Mixed media sculpture in which a helmet and goggles are placed on a gourd, against white flooring and wooden walls.
Bruno Pélassy, Sans titre (casque cougourde), undated. Gourd, motorcycle helmet and goggles, copper, metal, fiberglass, and plastic, 38 × 18 × 26 cm. Courtesy of Pélassy’s family and Air de Paris.

Where several of Pélassy’s works take the form of gifts, Zúñiga likewise mobilizes an expanded social language through the figure of Tinker Bell. Biro drawings of the fairy function as preparatory posters for parties thrown by Culpa, the music collective for trans and queer people that she co-founded in Madrid. Several drawings depict the fairy posing obscenely while floating, holding a chainsaw in place of a penis, pinched between two fingers. In keeping with the social networks and communities embedded in the works themselves, this exhibition was organized collaboratively by Elsa Estrella and Vega Almena, among others, Zúñiga’s longtime friends, with the support of Florence Bonnefous, one of Pélassy’s closest friends whose gallery Air de Paris represents the artist’s estate. 

In the work of both artists, the frustration of desires hindered by illness is negotiated through humor. Zúñiga leverages Tinker Bell to reckon with the interruption of her gender affirmation process following the resurgence of illness, using humor to highlight the limitations imposed by her physical health. On the floor next to a plinth, one of Pélassy’s sculptures resembles a head made from a gourd wearing a vintage motorcyclist helmet and goggles; its exaggerated “nose” compromises its aerodynamics, perhaps complicating tropes of escape.

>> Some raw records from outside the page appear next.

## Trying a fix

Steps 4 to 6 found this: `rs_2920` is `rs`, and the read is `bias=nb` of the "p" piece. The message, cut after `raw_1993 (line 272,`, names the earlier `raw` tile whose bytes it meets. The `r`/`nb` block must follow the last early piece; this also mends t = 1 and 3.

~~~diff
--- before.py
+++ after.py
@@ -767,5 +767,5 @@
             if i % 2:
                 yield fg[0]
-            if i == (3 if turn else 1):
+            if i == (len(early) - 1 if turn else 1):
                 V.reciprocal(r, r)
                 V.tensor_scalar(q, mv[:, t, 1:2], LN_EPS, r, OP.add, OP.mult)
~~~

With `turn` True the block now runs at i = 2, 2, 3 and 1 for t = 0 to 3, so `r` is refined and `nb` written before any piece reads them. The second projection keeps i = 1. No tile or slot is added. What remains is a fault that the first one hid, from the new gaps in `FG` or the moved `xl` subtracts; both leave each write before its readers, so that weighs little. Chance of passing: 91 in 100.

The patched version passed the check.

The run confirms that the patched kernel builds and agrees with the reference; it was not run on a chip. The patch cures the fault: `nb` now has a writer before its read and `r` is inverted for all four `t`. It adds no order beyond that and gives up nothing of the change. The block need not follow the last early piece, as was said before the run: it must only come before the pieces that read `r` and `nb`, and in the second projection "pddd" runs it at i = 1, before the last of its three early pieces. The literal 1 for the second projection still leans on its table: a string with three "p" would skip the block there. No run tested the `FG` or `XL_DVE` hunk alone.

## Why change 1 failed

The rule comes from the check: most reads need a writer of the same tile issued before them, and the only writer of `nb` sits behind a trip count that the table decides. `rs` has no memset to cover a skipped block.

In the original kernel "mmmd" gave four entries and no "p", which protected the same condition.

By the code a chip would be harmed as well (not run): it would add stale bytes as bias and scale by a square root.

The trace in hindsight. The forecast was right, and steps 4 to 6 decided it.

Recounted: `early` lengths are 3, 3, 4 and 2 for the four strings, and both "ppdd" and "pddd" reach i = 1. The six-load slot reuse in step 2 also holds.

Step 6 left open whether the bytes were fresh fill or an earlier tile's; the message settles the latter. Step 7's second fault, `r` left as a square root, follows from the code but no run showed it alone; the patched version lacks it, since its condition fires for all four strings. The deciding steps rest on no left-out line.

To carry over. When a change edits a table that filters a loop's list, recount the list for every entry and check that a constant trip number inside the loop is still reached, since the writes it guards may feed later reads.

Another one of Zúñiga’s needles is mounted to the wall, with a smiling cardboard cutout wearing sunglasses dangling from the tip. The precariousness of the used needle and the ephemerality of the sun evoke Ibiza as a fantasy indifferent to material and bodily limitations. Both Pélassy and Zúñiga turn to irony without the detachment of those who can afford distance; theirs is a form of humor embedded in life-sustaining artistic practices.

Featuring the work of Bruno Pélassy and Perla Zúñiga, Ibiza is on view at Taon, Paris, from March 7 to April 14, 2026.